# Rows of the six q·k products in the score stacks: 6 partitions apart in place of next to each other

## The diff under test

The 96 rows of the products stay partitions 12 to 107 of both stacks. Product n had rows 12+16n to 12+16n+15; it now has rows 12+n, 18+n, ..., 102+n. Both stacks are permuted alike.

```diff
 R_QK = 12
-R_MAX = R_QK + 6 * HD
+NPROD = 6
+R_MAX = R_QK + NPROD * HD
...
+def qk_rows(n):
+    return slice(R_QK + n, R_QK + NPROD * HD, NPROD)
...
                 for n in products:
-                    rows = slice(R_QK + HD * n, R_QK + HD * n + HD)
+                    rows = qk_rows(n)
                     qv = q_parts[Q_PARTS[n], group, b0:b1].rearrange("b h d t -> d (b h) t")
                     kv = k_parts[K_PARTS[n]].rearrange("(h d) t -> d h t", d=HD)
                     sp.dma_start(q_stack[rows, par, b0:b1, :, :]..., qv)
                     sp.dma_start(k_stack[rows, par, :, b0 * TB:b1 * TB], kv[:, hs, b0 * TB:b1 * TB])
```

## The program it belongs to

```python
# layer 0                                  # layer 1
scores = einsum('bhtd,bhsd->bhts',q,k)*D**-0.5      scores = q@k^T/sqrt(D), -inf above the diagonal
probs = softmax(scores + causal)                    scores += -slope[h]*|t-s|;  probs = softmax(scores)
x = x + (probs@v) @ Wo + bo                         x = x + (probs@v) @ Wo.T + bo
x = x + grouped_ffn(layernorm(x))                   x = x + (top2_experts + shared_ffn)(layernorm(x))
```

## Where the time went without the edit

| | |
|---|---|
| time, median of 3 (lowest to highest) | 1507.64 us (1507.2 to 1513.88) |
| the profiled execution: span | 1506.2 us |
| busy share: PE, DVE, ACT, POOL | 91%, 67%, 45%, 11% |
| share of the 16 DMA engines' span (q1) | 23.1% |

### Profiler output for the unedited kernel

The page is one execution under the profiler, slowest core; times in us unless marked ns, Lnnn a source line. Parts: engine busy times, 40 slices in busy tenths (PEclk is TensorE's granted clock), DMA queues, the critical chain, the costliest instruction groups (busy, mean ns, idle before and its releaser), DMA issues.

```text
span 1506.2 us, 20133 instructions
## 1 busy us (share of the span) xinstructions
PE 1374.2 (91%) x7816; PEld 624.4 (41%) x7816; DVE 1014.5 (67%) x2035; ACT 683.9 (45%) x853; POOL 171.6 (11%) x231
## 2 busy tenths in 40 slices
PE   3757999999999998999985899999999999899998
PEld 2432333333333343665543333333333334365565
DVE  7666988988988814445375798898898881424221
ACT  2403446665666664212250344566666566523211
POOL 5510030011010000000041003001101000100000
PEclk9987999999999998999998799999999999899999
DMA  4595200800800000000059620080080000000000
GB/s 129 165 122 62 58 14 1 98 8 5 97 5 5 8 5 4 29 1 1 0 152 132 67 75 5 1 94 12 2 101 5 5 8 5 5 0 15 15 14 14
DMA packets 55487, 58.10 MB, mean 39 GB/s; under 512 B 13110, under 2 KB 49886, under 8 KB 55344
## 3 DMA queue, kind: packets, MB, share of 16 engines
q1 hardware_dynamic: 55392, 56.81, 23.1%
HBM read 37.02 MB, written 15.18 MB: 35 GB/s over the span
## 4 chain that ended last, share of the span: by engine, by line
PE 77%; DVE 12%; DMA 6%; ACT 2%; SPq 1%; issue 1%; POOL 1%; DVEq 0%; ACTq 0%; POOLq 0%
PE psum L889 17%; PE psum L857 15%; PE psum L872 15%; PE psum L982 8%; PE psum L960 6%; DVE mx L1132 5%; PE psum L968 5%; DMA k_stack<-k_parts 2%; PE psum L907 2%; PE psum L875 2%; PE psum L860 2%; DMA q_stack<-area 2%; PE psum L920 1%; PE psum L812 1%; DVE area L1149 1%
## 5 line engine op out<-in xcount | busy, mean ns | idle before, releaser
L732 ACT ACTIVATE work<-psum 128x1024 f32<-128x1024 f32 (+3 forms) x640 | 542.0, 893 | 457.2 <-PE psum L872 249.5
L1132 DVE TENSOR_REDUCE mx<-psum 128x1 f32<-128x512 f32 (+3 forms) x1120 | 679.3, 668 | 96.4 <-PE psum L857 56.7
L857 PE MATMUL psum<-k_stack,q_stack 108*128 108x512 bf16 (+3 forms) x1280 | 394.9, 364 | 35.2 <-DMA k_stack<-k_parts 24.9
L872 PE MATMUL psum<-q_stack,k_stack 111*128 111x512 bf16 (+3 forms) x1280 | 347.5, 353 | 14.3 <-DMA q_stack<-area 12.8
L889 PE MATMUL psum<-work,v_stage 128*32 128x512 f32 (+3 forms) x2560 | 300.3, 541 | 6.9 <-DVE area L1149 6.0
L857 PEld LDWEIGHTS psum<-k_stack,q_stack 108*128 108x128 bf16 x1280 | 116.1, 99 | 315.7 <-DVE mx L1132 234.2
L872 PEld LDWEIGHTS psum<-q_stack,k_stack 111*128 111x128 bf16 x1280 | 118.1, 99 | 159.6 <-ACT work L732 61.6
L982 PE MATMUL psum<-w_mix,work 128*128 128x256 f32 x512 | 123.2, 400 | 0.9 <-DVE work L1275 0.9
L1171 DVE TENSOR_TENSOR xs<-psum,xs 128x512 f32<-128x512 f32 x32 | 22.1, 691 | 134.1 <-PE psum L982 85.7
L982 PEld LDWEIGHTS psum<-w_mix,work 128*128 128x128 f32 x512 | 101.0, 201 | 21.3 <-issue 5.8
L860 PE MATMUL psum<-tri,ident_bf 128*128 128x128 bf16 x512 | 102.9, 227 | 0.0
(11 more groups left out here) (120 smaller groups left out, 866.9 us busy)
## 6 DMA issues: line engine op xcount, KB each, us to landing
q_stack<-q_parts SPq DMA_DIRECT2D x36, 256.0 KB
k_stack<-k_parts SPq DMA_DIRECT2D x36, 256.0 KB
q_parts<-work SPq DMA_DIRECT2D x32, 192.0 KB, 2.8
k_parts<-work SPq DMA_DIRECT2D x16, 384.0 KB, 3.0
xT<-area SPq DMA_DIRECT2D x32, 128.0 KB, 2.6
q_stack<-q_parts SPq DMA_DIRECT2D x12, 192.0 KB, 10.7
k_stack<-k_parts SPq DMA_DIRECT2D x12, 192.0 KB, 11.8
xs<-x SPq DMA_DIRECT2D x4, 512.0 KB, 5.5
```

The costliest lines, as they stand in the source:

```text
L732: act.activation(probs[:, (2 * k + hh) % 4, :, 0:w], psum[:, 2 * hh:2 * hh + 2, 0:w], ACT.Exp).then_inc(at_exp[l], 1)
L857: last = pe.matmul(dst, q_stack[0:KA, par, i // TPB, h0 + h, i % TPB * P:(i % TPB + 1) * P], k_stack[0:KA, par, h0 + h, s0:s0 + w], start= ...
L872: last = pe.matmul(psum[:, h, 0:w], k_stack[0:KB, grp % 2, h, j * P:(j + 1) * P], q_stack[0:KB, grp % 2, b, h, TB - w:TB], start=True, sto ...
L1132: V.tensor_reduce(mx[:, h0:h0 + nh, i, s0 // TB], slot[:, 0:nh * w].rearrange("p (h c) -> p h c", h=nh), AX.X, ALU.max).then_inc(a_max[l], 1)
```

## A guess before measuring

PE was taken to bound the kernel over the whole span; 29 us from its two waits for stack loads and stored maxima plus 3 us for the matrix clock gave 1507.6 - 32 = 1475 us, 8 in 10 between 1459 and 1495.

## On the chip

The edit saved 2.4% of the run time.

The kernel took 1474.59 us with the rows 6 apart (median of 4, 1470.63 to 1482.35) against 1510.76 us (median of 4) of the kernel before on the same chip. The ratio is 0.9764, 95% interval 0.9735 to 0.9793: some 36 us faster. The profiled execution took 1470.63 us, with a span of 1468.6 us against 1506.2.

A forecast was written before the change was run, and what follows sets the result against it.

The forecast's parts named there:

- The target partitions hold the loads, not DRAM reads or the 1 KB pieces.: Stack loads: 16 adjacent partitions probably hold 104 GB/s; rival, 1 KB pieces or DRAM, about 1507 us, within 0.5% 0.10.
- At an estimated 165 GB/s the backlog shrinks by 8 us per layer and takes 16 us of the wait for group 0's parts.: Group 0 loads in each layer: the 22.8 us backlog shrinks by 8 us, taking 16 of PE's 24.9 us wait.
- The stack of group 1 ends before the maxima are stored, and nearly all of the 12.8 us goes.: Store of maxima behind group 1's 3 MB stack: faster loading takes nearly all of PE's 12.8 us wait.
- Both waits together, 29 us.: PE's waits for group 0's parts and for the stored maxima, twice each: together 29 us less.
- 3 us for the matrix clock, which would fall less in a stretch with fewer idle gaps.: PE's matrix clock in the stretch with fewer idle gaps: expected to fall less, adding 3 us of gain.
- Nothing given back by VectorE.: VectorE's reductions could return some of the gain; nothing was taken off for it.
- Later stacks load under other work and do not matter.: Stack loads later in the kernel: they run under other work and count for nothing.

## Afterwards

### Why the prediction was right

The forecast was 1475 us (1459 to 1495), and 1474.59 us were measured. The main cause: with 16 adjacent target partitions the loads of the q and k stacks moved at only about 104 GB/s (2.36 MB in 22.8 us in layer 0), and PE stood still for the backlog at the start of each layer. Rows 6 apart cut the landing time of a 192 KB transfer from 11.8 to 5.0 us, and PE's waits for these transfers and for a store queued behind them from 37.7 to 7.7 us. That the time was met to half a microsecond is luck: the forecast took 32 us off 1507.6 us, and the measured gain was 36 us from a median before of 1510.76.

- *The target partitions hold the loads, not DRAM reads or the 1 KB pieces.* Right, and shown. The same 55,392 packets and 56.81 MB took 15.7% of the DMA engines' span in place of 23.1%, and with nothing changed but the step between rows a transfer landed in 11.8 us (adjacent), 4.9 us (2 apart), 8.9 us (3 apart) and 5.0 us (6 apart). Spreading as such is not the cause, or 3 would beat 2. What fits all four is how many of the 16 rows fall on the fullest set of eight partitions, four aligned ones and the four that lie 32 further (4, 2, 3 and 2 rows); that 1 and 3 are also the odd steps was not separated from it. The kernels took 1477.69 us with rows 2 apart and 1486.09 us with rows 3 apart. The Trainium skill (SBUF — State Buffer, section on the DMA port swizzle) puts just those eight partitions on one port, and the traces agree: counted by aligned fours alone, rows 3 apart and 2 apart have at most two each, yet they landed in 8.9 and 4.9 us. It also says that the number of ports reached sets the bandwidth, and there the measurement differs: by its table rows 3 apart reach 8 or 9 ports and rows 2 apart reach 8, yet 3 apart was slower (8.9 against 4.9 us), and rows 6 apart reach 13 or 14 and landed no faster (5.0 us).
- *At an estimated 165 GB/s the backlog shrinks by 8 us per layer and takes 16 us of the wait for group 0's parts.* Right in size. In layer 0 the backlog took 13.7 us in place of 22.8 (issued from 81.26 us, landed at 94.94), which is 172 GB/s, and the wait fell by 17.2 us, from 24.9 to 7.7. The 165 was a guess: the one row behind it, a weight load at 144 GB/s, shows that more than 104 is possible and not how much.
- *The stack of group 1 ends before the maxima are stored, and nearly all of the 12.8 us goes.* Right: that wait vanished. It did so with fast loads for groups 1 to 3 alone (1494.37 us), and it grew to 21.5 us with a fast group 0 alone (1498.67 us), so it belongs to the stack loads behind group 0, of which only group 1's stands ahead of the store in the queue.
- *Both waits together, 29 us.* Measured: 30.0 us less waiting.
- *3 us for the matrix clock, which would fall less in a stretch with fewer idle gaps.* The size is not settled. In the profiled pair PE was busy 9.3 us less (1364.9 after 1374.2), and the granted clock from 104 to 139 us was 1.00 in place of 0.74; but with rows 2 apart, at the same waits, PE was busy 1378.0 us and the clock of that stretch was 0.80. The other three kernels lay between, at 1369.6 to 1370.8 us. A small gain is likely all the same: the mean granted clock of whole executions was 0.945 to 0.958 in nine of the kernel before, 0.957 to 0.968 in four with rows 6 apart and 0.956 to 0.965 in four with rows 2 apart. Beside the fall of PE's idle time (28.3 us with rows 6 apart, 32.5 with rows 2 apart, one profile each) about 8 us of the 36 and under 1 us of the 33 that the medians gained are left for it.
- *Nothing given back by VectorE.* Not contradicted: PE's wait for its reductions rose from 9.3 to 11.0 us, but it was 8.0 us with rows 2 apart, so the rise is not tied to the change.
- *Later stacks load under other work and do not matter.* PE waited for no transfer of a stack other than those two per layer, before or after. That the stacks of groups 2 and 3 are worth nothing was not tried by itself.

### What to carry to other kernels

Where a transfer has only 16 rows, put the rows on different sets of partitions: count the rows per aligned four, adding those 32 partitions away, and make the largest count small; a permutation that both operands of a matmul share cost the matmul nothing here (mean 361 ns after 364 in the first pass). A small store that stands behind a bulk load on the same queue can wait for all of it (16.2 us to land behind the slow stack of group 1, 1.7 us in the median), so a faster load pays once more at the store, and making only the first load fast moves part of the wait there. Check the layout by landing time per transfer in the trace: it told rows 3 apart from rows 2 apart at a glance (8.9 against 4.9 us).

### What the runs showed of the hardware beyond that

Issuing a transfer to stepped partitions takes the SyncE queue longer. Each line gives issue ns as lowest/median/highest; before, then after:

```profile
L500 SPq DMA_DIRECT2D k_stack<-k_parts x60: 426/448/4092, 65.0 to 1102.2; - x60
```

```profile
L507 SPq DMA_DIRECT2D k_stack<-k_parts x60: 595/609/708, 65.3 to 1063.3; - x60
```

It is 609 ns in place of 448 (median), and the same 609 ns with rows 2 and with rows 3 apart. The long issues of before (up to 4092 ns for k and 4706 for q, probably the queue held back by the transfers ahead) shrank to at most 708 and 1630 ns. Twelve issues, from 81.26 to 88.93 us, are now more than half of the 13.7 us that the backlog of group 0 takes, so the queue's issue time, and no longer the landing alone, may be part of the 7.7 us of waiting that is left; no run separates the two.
• • • •
- **Work instructions**: Copy out only the lines running from the beginning of the data to the line with "## The diff under test", both ends included.

- **Task solution**:
# Rows of the six q·k products in the score stacks: 6 partitions apart in place of next to each other

## The diff under test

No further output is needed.